Elle était fiancée à Raoul de Montfaucon, qui l'aimait tendrement. Raoul était un adroit chasseur et un vaillant champion dans les tournois ; mais il ne chantait pas et le théorbe était muet sous ses doigts inhabiles.

Chaque jour, porté plutôt sur les ailes de l’amour que sur la selle de sa cavale, il venait de Montfaucon à Côte-Brune faire une cour assidue à sa fiancée.
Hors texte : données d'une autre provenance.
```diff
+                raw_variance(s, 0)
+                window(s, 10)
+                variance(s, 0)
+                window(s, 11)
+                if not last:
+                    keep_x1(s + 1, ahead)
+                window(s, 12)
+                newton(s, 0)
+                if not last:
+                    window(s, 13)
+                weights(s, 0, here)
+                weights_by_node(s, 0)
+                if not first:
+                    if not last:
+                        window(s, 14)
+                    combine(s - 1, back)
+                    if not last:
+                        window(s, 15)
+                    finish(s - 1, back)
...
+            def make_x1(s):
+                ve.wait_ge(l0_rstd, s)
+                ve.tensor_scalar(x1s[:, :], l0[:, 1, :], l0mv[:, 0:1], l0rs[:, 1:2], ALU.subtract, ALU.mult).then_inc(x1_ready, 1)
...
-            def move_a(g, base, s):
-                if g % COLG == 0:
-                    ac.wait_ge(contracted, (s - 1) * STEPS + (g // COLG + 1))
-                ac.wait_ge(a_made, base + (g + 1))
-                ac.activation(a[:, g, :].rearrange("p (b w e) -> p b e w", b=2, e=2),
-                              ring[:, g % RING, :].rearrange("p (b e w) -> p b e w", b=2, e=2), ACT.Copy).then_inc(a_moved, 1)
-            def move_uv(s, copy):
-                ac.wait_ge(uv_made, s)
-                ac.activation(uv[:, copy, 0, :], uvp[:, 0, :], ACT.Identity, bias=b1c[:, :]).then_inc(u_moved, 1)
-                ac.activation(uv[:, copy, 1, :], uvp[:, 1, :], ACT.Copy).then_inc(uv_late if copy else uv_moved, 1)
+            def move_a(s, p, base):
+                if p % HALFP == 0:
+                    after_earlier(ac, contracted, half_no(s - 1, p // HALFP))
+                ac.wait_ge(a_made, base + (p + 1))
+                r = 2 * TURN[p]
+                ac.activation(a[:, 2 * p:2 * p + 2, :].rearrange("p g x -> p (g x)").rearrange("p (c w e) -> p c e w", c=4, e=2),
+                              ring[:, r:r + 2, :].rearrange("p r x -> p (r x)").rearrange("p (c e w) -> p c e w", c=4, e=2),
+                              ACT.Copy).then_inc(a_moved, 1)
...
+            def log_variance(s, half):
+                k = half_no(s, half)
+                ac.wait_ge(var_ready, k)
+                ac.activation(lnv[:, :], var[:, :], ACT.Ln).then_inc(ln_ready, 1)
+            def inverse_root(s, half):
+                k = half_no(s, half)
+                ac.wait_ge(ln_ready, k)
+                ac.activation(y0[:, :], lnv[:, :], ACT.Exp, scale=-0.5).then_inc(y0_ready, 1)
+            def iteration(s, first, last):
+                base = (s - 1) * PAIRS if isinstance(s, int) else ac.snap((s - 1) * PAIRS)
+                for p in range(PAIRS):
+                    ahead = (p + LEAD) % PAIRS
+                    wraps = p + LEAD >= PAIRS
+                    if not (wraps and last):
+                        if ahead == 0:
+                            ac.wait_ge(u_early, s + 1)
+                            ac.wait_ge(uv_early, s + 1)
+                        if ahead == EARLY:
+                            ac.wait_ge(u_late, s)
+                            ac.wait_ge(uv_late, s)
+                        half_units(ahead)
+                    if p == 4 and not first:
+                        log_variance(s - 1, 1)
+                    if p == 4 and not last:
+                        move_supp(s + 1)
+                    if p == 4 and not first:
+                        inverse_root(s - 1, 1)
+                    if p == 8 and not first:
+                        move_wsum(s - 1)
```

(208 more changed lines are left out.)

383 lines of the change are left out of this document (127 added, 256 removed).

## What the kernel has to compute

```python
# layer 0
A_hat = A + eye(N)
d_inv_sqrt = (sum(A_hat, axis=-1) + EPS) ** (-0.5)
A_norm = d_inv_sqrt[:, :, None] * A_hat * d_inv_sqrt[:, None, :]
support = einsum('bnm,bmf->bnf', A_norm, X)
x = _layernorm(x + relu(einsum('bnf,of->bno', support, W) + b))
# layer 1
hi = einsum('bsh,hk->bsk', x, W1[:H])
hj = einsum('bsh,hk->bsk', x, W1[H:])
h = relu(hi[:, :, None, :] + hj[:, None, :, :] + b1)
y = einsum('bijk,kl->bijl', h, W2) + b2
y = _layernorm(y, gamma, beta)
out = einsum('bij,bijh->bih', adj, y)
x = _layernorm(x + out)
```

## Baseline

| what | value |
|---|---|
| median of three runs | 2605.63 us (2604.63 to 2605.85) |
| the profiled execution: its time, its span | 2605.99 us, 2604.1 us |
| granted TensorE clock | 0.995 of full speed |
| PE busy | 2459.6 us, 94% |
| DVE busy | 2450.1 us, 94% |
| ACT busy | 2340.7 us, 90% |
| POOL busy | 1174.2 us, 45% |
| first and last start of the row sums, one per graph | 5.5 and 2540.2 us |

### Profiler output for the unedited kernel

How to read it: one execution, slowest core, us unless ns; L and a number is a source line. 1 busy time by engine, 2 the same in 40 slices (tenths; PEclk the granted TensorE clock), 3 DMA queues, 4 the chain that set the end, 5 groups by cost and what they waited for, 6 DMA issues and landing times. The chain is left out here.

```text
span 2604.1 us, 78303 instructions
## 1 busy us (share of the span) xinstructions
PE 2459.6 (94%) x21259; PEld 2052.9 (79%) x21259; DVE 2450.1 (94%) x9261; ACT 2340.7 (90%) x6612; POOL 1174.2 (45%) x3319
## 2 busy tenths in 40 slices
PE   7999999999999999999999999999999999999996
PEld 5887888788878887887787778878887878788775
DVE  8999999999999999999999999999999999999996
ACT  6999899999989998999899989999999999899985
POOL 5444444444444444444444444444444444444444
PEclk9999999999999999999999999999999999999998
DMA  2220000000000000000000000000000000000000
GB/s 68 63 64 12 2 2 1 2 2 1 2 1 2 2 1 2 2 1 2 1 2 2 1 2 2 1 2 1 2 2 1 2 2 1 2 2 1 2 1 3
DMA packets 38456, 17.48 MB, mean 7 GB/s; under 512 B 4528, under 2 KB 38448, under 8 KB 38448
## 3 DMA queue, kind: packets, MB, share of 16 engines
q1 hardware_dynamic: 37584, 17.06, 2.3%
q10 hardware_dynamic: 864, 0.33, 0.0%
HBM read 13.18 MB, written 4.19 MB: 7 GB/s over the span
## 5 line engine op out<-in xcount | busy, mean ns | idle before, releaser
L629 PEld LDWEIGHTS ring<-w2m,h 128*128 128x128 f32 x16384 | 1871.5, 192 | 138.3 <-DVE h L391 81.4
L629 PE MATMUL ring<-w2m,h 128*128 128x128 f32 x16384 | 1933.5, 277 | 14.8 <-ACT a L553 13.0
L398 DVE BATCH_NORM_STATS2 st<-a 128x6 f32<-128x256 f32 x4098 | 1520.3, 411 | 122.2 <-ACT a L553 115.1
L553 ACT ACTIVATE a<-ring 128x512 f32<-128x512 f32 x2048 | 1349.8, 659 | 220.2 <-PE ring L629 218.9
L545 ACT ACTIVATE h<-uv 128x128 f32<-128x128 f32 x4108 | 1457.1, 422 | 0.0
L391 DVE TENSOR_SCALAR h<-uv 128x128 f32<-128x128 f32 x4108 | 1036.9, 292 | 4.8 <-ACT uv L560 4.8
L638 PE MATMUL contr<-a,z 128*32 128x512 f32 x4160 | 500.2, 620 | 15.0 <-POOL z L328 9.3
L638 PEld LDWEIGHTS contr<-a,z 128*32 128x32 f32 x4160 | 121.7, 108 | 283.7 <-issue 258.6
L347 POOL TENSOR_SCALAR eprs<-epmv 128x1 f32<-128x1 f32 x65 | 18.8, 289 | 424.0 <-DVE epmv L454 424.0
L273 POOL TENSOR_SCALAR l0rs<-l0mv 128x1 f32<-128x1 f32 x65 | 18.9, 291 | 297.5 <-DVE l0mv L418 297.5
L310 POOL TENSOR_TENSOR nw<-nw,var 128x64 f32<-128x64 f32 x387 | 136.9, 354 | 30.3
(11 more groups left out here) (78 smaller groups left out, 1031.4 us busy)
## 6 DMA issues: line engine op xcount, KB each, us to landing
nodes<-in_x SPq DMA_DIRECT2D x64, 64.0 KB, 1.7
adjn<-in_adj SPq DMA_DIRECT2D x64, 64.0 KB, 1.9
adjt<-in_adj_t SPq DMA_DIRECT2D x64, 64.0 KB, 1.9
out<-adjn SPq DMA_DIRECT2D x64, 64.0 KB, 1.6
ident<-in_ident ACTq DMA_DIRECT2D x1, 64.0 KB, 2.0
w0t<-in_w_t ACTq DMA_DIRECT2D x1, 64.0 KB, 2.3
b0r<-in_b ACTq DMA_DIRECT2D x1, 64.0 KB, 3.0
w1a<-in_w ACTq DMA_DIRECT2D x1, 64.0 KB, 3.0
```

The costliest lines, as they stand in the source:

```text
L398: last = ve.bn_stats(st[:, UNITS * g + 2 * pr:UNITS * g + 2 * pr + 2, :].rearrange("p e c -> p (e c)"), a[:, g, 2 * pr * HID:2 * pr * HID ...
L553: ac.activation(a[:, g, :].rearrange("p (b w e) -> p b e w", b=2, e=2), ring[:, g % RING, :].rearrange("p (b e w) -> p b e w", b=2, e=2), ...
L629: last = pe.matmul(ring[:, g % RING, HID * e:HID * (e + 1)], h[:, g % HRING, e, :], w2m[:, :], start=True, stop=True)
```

Quand le ménestrel récitait en sa présence quelque touchante histoire ou quelque tendre villanelle, il prenait envie à Raoul de couper la gorge à cet enchanteur.

Mais Eve le calmait d’un regard, et bientôt, ensorcelé comme elle, il tendait sa main au plus dangereux des rivaux. « Un jour que la chapelle du château étincelait de mille feux et qu’Eve et Raoul, richement parés, étaient agenouillés devant l'autel, où le vieux chapelain allait les unir, en présence d’une foule de nobles seigneurs et de grandes dames du voisinage, un orage épouvantable éclate et gronde au dehors. L’effroi se répand dans toutes les âmes. Le chanteur, que l'on avait éconduit et que l’on croyait bien loin, apparaît tout à coup au seuil du sanctuaire.

De son regard infernal, il contemple un instant le couple prosterné; puis, d'un bond, il se précipite sur eux, jette au loin Raoul sur la dalle, et, d'une main irrésistible, emporte Eve éperdue à la vue des assistants frappés de stupeur. Il s'élance avec elle sur la croupe d'un coursier rapide, qui les emporte aussitôt dans un tourbillon de poussière. Au galop effréné de leur monture, Eve et son ravisseur avaient déjà franchi montagnes et vallées. En vain le vent mugit autour d'eux, l'éclair brille sur leurs têtes coupables, le tonnerre ébranle au loin les échos des rochers : ils se croient à l'abri de toute poursuite. Déjà le ravisseur serrait sa victime dans ses bras, quand le sol s'effondre et se transforme en un marécage sans fond et sans bornes. Eve et le chanteur maudit, car c'était le diable, disparaissent engloutis avec leur monture dans les abîmes des marais de Saône, qui se refermèrent sur eux pour jamais.

Quand à Raoul de Montfaucon, après avoir repris ses sens, il renonça pour toujours aux vanités du monde et alla s'enterrer tout vivant dans un monastère du voisinage. Là, il pria tant pour sa chère fiancée, qu'à sa dernière heure, un ange lui fit voir, les bras tendus vers lui, Eve de Côte-Brune environnée d'une lumière céleste.